Dataset excerpts:
+ + + + +

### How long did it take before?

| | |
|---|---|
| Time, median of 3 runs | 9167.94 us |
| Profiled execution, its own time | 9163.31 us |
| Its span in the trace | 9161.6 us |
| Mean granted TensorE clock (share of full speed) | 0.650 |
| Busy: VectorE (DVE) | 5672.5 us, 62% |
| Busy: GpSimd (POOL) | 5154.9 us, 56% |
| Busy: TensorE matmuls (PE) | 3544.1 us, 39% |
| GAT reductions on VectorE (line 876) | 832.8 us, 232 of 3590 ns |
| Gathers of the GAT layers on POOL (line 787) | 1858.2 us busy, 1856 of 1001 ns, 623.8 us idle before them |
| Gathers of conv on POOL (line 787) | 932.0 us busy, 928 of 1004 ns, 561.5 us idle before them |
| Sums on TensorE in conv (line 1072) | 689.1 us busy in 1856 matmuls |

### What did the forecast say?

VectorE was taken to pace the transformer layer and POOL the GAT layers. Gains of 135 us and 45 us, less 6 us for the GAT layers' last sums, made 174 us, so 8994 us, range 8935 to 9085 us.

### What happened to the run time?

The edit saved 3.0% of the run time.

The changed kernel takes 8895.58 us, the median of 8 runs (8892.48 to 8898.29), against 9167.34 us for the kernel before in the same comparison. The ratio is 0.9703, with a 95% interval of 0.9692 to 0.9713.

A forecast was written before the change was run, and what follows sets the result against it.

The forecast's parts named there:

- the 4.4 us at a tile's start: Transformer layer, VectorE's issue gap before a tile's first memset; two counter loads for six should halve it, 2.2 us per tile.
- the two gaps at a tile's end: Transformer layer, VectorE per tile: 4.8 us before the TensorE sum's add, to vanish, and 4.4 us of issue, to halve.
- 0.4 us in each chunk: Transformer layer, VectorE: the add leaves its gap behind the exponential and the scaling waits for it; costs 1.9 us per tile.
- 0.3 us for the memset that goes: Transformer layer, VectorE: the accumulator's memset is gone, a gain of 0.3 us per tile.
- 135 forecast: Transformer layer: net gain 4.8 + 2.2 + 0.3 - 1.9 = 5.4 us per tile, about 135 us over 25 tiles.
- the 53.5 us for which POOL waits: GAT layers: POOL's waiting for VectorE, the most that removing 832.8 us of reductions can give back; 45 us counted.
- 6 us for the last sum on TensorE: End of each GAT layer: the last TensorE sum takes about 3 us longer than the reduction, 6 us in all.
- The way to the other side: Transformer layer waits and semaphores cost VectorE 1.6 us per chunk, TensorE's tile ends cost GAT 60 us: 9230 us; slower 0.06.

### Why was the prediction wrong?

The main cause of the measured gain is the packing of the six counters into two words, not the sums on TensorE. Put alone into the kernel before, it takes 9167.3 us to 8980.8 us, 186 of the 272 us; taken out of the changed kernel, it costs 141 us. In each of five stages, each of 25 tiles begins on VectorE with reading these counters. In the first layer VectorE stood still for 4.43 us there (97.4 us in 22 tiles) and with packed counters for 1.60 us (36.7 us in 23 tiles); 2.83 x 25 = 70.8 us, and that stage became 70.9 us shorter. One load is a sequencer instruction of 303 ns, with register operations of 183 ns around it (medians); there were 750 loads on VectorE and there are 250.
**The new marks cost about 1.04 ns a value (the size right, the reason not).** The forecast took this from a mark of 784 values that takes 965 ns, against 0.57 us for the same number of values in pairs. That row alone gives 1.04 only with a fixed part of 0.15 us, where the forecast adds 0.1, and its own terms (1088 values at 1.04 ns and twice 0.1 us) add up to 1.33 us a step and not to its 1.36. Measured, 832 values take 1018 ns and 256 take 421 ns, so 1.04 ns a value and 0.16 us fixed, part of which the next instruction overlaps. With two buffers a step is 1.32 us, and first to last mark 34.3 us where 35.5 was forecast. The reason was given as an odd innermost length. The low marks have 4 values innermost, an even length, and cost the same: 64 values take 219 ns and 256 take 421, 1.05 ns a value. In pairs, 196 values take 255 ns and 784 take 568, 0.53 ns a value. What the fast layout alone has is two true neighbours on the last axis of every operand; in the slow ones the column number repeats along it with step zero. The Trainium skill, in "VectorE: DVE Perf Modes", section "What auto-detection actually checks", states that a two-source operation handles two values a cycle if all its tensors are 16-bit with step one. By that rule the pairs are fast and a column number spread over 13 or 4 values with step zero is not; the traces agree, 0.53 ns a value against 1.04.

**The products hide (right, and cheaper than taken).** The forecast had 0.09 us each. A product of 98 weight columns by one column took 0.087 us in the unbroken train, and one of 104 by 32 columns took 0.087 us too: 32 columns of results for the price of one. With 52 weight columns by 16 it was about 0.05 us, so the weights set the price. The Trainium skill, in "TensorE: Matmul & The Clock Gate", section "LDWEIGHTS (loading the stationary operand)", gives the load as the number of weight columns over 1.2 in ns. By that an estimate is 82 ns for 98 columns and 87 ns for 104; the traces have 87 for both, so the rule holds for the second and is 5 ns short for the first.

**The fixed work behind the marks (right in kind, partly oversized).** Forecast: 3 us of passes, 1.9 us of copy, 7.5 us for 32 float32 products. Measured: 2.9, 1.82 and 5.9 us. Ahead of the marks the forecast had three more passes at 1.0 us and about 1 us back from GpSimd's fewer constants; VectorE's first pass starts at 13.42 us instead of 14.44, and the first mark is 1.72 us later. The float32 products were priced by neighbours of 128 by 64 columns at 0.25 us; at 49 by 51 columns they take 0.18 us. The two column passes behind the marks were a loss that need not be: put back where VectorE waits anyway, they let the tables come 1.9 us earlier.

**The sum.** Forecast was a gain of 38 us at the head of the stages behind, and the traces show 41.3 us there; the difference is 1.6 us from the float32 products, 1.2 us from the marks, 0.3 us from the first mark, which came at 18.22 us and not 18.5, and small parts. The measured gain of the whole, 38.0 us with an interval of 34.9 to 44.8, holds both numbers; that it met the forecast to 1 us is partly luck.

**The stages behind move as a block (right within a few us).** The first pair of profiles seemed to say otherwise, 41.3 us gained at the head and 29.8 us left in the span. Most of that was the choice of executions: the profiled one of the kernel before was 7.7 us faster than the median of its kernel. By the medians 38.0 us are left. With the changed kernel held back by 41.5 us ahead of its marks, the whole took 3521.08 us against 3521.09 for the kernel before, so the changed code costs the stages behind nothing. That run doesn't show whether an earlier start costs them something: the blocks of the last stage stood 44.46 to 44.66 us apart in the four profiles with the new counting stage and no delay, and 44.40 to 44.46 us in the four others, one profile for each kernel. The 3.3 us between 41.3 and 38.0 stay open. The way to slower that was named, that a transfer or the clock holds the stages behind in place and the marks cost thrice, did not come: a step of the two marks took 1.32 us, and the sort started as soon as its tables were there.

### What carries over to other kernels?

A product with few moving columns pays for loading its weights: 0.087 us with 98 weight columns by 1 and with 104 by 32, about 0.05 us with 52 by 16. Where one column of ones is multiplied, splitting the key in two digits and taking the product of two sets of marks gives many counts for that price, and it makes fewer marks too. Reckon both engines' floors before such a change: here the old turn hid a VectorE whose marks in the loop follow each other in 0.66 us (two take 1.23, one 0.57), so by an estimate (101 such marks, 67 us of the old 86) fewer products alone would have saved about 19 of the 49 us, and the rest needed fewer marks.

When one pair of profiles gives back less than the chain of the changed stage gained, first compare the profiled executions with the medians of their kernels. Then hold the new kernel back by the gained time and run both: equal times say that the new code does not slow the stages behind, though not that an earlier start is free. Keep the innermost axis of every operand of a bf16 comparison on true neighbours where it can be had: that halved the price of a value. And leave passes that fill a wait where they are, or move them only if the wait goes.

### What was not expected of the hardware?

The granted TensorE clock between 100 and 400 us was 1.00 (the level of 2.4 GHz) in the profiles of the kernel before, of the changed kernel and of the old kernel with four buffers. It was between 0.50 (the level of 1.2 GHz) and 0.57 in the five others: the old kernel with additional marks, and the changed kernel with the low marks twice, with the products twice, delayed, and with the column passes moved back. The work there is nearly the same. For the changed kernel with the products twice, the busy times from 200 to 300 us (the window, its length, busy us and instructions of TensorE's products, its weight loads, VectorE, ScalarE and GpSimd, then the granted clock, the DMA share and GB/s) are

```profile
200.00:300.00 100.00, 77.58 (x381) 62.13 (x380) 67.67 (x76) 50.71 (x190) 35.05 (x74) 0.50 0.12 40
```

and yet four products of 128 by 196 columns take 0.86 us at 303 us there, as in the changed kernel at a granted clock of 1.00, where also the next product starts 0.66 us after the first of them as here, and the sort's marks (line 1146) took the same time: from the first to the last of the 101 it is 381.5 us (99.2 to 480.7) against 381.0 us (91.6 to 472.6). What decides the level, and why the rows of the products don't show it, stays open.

+ + + + +

◆ WORK REQUIRED
Match on "comparison" and copy out every line of the entries that contains it.

◆ WRITTEN SOLUTION
The changed kernel takes 8895.58 us, the median of 8 runs (8892.48 to 8898.29), against 9167.34 us for the kernel before in the same comparison. The ratio is 0.9703, with a 95% interval of 0.9692 to 0.9713.
When one pair of profiles gives back less than the chain of the changed stage gained, first compare the profiled executions with the medians of their kernels. Then hold the new kernel back by the gained time and run both: equal times say that the new code does not slow the stages behind, though not that an earlier start is free. Keep the innermost axis of every operand of a bf16 comparison on true neighbours where it can be had: that halved the price of a value. And leave passes that fill a wait where they are, or move them only if the wait goes.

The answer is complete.